CBC with Teresa Scassa 18 December 2019
Drivers using Google Maps recently may have got some help avoiding police officers on the lookout for speeding drivers.
That’s because of a new feature that allows users to pinpoint the location of speed traps, or spots where police park their vehicles out of sight and try to catch drivers speeding, usually using radar guns.
Introduced across Canada on Apple’s iPhone operating system in October and on Android earlier this year, the feature displays a small radar gun icon at spots on the map where users have reported seeing police speed traps.
Similar features have raised alarm in other jurisdictions over whether they put officers at risk or interfere with police operations, but the response of some police forces in Ontario can be summed up with a shrug.
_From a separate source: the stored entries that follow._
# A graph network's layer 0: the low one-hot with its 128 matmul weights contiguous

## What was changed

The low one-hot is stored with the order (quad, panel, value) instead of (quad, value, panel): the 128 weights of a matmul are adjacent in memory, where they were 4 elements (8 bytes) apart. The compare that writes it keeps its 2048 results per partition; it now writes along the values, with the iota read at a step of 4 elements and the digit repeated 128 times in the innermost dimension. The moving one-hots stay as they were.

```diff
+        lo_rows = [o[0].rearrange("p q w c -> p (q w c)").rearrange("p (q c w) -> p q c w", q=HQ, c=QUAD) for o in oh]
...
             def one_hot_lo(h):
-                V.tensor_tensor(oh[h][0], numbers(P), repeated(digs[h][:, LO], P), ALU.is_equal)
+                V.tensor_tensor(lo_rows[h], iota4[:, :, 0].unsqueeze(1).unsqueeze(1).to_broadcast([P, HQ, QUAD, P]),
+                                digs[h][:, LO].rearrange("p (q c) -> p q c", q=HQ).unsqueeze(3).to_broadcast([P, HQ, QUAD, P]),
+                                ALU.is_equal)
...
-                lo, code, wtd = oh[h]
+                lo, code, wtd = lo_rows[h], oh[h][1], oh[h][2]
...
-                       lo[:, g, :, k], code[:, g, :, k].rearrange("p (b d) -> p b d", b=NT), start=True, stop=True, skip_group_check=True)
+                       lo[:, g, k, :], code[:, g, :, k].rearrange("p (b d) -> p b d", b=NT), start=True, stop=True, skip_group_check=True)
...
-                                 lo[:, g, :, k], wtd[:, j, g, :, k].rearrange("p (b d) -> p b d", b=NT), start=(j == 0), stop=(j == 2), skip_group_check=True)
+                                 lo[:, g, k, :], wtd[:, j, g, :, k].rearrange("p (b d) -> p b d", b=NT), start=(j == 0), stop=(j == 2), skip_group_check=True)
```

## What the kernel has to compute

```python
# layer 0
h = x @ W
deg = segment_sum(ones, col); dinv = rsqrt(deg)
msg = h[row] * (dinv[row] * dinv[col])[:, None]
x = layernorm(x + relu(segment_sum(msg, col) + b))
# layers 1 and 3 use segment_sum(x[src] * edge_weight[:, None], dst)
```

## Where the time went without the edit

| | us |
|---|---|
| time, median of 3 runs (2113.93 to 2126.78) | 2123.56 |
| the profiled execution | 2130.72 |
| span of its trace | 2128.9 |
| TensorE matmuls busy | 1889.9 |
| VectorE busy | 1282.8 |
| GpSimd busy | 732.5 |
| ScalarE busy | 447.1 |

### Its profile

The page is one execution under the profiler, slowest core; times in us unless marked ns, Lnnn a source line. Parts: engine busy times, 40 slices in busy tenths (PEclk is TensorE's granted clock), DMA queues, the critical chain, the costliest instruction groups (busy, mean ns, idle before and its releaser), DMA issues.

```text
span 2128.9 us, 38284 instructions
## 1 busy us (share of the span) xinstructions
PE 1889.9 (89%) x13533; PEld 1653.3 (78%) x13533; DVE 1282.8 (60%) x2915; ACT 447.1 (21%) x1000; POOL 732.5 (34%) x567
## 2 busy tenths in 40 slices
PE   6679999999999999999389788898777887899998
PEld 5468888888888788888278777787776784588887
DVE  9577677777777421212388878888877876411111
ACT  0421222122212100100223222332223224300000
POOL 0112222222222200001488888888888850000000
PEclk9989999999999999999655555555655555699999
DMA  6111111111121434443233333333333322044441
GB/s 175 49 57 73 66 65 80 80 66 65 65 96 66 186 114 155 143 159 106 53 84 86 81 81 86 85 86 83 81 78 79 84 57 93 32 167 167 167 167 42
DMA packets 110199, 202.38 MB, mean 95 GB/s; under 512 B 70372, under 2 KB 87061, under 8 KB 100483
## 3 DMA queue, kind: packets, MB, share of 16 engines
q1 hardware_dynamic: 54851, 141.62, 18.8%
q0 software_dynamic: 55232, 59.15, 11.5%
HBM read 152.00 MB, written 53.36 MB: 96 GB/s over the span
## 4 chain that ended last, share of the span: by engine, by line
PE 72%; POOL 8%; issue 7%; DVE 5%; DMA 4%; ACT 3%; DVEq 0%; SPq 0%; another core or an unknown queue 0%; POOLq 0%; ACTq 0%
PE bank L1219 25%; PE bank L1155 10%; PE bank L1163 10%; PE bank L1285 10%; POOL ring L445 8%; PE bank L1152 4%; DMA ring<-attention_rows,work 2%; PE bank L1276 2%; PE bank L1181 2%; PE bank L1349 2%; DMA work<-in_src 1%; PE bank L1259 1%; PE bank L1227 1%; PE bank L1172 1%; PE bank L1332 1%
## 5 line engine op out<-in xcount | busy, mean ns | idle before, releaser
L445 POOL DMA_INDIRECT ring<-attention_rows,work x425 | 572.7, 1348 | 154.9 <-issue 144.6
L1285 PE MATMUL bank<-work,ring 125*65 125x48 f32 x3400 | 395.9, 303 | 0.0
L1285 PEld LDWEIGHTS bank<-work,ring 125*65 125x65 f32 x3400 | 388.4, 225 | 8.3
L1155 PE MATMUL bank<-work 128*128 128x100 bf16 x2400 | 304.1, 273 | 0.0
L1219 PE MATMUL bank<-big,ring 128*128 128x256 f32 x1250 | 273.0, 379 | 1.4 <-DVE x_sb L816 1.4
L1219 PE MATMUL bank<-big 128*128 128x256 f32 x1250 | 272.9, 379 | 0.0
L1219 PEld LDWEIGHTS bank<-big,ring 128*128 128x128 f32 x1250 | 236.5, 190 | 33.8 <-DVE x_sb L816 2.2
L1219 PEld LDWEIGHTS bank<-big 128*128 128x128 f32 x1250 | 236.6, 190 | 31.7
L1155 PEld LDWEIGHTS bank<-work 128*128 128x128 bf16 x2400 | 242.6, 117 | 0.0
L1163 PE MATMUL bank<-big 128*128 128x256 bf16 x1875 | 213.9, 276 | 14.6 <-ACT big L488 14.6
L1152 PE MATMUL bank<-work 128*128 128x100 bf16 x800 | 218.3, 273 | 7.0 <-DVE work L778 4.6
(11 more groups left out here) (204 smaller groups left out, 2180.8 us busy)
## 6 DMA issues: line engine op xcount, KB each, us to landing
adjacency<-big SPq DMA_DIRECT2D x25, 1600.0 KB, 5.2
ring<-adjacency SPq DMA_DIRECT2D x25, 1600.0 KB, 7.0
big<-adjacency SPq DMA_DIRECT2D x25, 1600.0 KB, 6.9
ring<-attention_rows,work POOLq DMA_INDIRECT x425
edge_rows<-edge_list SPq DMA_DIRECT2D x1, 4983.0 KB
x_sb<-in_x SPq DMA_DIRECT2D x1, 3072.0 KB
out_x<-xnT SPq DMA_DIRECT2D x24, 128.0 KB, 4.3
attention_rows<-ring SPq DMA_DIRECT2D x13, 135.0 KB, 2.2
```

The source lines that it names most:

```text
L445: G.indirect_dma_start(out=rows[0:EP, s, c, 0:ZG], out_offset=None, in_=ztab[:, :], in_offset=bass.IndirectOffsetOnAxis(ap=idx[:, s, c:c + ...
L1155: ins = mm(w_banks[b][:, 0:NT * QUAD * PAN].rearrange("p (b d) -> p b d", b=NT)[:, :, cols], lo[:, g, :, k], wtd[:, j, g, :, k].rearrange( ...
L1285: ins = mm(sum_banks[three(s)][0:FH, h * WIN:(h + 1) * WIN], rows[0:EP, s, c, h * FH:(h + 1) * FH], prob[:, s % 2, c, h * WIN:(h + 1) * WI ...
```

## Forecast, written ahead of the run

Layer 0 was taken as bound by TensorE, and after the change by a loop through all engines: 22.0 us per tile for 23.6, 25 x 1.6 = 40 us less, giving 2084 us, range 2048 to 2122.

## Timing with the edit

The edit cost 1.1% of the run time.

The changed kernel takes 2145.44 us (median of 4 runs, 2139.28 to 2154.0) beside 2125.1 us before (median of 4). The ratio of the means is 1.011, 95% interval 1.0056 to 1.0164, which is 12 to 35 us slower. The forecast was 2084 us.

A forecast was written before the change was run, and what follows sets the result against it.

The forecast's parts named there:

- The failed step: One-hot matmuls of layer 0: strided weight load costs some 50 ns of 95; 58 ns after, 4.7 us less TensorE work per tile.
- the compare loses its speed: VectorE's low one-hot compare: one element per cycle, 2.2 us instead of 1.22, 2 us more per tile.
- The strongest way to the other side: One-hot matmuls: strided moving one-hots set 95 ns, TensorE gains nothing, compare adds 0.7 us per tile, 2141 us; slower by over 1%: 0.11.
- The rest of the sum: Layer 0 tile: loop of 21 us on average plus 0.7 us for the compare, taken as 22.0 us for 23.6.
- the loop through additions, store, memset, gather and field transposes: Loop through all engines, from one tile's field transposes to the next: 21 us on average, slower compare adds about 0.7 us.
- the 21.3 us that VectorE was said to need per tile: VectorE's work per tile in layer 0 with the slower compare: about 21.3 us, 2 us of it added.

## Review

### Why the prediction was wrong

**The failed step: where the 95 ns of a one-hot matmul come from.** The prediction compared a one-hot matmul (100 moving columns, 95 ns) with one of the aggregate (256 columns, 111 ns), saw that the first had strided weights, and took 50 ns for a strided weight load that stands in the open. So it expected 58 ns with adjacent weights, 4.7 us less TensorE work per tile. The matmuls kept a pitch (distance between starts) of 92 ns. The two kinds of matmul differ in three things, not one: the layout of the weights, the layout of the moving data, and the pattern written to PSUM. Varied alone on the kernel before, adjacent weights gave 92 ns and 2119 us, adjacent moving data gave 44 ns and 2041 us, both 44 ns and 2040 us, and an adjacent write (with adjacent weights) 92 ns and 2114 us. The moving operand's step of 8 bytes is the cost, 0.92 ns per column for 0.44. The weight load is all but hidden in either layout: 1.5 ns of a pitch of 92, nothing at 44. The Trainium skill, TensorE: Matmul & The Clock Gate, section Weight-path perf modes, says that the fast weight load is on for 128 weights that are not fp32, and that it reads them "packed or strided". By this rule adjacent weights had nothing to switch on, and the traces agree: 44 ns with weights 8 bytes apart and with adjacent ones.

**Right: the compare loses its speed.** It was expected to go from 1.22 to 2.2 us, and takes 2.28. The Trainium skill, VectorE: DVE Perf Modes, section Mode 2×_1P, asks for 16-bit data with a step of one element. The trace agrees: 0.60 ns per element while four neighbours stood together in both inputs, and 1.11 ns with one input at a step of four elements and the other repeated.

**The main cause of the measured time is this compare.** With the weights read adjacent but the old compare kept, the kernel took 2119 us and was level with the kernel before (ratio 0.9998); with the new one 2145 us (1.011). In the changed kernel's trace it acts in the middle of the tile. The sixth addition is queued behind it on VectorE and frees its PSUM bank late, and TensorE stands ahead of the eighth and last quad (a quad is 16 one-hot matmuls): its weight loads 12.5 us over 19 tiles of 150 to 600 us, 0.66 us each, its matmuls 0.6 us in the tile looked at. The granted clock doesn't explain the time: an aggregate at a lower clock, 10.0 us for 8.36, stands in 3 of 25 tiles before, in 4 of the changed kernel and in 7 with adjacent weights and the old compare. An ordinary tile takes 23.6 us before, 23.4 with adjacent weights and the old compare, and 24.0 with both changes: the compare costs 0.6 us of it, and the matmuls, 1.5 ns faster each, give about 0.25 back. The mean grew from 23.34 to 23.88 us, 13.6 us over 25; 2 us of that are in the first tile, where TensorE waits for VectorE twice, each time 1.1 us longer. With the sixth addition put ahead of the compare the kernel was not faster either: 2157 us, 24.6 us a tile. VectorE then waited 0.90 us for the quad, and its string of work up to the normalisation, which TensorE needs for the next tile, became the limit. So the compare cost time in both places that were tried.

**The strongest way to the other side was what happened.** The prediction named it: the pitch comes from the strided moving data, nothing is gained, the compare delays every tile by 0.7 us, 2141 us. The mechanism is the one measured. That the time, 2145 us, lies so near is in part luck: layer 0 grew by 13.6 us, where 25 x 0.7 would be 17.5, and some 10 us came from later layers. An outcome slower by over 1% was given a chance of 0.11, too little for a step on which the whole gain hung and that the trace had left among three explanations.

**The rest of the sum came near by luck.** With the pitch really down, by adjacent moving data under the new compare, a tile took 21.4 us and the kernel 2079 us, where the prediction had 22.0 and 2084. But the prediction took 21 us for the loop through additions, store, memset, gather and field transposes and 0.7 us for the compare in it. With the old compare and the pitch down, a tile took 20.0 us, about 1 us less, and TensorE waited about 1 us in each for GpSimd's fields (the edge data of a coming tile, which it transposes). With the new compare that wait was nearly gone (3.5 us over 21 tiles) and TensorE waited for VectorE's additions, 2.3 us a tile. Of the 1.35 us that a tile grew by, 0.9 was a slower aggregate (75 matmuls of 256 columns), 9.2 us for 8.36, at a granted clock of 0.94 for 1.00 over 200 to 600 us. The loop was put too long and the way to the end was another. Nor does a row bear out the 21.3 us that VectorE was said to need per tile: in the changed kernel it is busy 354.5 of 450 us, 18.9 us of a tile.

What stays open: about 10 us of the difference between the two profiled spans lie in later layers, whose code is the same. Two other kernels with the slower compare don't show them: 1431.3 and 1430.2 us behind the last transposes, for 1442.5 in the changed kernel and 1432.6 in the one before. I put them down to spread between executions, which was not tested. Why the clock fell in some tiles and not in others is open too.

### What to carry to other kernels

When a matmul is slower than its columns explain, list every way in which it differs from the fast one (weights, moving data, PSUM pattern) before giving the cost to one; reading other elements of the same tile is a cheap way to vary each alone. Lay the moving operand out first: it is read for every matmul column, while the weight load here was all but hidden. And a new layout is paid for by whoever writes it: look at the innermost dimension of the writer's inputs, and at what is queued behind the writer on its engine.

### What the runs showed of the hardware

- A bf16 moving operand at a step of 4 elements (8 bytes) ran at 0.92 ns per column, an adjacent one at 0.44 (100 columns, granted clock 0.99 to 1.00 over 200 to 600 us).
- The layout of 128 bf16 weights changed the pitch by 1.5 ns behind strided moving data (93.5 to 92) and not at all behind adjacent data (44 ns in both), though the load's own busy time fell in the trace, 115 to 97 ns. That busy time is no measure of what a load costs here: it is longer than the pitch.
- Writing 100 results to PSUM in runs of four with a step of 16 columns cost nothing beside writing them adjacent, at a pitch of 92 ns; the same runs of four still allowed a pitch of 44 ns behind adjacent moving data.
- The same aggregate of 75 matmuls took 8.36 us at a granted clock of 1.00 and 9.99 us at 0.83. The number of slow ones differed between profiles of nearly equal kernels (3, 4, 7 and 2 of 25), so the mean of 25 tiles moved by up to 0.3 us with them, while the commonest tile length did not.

“While police do not generally encourage the public sharing of information on the location of police traffic enforcement, this is not a new phenomenon,” said Ottawa Police Insp. Michel Marin.
Marin said it’s simply the continuation of a longstanding practice, just by more technologically advanced means.
Drivers have been flashing their lights at oncoming traffic to warn about police cars lying in wait since long before the advent of digital technology, Marin said.
Beyond that, major traffic enforcement operations have been widely reported in newspapers and television newscasts for decades.
“If someone’s running radar sitting at the side of the highway, by the time someone sees that online, the officers probably moved on anyway,” said Ontario Provincial Police spokesperson Bill Dickson. “So that’s not as much of a concern.”
Ontario’s Highway Traffic Act does not specifically address the use of apps or the flashing of lights to alert others to the presence of police, according to Ministry of Transportation spokesperson Kristine Bunker.
However, police can issue tickets to drivers under Section 168 of the act, which forbids them from using high beams within 150 metres of an oncoming vehicle.
Teresa Scassa, a law professor at the University of Ottawa, said police-spotting app features don’t necessarily violate privacy laws either, because users are not giving out personal information about officers, like names or badge numbers.
But Scassa said governments might want to make it an offence to disclose police locations if doing so interferes with effective policing.
The OPP’s main concerns, said Dickson, would be if people used navigation apps to evade RIDE (“Reduce Impaired Driving Everywhere”) programs that target impaired drivers, or if they broadcast the location of ongoing police investigations — neither of which is the stated purpose of the Google Maps feature.
“We can’t say that strong enough, not to share the information in terms of where RIDE programs are or where an ongoing police operation is,” Dickson said. “It could be putting the public’s lives in danger and police lives in danger.”
Waze under fire
Another popular navigation app, Waze, has come under fire in the past for allowing users to report everything from speed traps to traffic cameras to impaired driving checkpoints.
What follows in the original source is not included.